What needs to be done:
Only one span of the listing below is wanted: the lines from the one with "two hi/lo pairs." through the one with "moves to DVE", reproduced exactly, both ends kept.

Dataset records:
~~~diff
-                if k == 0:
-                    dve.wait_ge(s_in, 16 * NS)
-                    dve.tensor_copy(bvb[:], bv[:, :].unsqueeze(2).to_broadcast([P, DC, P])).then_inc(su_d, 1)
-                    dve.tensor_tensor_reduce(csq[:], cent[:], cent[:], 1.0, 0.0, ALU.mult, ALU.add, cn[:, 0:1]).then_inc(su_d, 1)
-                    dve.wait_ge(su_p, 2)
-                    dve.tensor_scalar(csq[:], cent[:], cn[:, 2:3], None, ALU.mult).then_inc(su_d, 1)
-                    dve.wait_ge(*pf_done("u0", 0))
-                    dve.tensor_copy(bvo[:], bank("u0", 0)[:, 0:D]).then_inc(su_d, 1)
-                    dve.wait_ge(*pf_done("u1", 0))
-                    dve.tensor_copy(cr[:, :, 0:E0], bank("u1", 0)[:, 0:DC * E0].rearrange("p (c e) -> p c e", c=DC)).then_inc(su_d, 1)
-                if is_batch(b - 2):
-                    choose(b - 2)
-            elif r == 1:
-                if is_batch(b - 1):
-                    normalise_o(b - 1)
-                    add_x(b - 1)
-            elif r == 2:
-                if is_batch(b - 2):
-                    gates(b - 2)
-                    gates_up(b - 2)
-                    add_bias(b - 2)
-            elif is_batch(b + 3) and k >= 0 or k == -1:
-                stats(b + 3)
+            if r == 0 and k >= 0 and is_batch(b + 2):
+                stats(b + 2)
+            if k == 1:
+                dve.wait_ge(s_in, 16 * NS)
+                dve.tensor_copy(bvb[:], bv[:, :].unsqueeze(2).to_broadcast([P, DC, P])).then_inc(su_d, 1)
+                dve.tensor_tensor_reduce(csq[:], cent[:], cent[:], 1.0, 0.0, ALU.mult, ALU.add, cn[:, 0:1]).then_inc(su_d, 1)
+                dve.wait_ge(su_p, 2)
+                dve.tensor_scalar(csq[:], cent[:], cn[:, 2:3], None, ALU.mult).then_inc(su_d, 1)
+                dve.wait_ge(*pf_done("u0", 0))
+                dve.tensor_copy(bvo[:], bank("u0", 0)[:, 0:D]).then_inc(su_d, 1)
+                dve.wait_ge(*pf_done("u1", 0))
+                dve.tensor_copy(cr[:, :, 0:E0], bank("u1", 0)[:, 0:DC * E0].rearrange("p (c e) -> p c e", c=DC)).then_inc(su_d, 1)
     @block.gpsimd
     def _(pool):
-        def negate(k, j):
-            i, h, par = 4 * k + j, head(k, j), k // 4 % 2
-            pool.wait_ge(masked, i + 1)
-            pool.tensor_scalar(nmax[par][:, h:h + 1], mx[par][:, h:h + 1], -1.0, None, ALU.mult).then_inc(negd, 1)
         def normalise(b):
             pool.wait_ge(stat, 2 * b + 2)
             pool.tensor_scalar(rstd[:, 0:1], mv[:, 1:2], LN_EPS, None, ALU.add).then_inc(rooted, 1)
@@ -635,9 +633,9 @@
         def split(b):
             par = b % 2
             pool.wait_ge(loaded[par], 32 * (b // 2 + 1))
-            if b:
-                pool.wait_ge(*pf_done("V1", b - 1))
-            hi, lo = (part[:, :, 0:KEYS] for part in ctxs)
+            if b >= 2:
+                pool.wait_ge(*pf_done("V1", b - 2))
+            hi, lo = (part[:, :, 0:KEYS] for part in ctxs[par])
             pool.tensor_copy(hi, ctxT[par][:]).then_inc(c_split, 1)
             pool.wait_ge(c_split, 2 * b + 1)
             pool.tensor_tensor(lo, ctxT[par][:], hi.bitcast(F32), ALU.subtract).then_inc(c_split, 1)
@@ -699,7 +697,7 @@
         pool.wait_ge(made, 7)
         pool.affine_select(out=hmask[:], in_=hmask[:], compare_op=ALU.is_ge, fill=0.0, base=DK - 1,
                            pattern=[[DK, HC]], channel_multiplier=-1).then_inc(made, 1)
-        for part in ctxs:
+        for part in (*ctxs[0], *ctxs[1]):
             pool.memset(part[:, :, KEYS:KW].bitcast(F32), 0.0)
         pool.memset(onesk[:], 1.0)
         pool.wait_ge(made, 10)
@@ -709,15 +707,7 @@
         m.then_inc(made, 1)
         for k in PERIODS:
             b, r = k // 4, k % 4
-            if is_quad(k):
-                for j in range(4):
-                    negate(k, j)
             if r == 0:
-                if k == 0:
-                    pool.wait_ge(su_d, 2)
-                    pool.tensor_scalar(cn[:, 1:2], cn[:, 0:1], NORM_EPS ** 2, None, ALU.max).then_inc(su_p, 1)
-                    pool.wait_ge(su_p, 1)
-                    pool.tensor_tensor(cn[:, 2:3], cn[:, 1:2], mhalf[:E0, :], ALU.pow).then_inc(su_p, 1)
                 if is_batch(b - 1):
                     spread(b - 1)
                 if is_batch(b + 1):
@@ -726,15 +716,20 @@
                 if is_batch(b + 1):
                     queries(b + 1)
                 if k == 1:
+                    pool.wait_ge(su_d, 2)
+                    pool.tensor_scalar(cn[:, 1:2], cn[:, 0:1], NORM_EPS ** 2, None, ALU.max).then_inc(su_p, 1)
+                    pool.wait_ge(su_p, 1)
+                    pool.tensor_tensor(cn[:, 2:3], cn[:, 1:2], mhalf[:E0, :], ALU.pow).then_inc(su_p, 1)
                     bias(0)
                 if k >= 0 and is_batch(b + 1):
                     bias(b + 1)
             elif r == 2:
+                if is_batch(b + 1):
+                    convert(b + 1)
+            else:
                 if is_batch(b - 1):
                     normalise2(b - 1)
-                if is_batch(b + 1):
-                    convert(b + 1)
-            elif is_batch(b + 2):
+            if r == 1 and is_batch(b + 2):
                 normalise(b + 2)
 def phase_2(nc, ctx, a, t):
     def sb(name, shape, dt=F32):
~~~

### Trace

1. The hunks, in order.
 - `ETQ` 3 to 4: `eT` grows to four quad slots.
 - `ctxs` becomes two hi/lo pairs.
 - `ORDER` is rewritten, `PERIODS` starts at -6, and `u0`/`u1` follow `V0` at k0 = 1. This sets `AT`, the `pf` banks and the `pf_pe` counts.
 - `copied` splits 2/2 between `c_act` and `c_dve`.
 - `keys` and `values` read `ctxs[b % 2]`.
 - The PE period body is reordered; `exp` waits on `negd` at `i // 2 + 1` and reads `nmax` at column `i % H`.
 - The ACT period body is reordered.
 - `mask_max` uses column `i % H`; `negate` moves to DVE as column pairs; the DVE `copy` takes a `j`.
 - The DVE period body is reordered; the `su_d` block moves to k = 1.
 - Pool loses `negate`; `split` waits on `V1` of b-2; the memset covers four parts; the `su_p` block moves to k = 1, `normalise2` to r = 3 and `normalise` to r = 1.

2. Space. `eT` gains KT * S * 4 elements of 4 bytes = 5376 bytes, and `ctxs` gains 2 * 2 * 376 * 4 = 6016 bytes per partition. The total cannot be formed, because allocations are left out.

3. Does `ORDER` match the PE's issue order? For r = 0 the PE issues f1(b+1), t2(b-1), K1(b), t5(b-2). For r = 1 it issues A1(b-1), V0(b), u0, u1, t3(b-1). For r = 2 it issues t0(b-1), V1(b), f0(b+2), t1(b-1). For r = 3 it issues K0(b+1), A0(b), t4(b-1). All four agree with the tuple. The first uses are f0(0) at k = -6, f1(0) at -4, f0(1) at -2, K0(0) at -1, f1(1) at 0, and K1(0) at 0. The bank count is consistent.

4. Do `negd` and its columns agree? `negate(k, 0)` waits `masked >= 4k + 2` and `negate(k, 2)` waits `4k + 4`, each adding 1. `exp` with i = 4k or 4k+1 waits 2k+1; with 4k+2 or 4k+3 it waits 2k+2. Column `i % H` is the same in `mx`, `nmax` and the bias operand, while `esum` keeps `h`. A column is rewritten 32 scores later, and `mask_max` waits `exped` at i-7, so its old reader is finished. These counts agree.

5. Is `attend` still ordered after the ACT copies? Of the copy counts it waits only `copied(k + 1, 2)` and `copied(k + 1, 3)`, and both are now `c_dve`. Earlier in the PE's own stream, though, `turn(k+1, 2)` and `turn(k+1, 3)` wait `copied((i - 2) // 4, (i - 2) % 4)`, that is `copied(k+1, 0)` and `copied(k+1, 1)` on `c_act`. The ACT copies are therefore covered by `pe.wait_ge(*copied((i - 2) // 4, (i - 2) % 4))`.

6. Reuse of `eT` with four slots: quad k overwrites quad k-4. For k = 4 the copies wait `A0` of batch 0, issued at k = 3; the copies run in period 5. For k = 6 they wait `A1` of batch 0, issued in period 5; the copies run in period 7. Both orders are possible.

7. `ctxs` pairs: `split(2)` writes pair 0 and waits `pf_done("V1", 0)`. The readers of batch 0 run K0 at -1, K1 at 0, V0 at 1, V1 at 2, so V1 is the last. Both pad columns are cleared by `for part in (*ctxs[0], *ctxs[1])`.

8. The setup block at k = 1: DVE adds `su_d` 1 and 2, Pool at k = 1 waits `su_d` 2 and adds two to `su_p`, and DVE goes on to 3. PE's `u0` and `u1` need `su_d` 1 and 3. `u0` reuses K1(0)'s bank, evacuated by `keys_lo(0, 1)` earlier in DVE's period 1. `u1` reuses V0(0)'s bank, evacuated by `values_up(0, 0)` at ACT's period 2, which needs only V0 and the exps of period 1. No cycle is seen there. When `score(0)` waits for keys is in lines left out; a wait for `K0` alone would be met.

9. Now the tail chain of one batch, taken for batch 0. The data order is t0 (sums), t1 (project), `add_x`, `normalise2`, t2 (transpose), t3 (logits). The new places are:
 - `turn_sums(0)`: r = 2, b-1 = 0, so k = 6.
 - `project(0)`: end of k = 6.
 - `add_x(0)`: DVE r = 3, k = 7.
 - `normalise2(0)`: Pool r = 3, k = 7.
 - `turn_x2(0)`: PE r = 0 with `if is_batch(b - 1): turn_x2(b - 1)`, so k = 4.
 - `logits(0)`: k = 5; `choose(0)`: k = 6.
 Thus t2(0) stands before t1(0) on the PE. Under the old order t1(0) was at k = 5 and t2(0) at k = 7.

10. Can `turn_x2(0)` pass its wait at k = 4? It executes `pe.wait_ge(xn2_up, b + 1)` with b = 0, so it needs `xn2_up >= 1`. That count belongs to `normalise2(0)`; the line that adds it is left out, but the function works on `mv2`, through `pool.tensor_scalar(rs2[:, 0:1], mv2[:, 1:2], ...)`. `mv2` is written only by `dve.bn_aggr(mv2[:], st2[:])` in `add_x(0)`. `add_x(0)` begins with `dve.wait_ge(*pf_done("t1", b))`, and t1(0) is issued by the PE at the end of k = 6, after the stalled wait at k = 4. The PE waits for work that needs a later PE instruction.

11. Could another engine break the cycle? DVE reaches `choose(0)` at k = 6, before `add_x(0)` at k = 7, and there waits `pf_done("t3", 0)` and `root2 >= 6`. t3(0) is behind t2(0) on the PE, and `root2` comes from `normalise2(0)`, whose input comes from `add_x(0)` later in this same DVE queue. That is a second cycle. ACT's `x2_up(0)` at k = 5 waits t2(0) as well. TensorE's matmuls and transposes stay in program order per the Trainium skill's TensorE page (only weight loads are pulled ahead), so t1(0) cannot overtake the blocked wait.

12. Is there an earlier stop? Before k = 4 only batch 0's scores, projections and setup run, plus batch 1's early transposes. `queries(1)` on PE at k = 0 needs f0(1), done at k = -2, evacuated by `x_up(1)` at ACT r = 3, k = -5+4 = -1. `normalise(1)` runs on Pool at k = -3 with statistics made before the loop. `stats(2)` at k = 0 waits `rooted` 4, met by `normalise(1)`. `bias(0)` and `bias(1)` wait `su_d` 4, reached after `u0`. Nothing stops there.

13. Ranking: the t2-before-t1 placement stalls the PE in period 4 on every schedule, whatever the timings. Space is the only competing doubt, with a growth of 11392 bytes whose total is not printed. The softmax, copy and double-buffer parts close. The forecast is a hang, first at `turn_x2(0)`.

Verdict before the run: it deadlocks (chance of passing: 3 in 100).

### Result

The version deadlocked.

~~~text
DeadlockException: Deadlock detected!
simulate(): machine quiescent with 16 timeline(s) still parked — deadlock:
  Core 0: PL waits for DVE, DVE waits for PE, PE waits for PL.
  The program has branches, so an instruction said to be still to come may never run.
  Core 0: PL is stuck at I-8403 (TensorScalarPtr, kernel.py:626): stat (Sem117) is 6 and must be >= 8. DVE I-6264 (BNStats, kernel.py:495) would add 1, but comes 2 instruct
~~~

Expected answer:
 - `ctxs` becomes two hi/lo pairs.
 - `ORDER` is rewritten, `PERIODS` starts at -6, and `u0`/`u1` follow `V0` at k0 = 1. This sets `AT`, the `pf` banks and the `pf_pe` counts.
 - `copied` splits 2/2 between `c_act` and `c_dve`.
 - `keys` and `values` read `ctxs[b % 2]`.
 - The PE period body is reordered; `exp` waits on `negd` at `i // 2 + 1` and reads `nmax` at column `i % H`.
 - The ACT period body is reordered.
 - `mask_max` uses column `i % H`; `negate` moves to DVE as column pairs; the DVE `copy` takes a `j`.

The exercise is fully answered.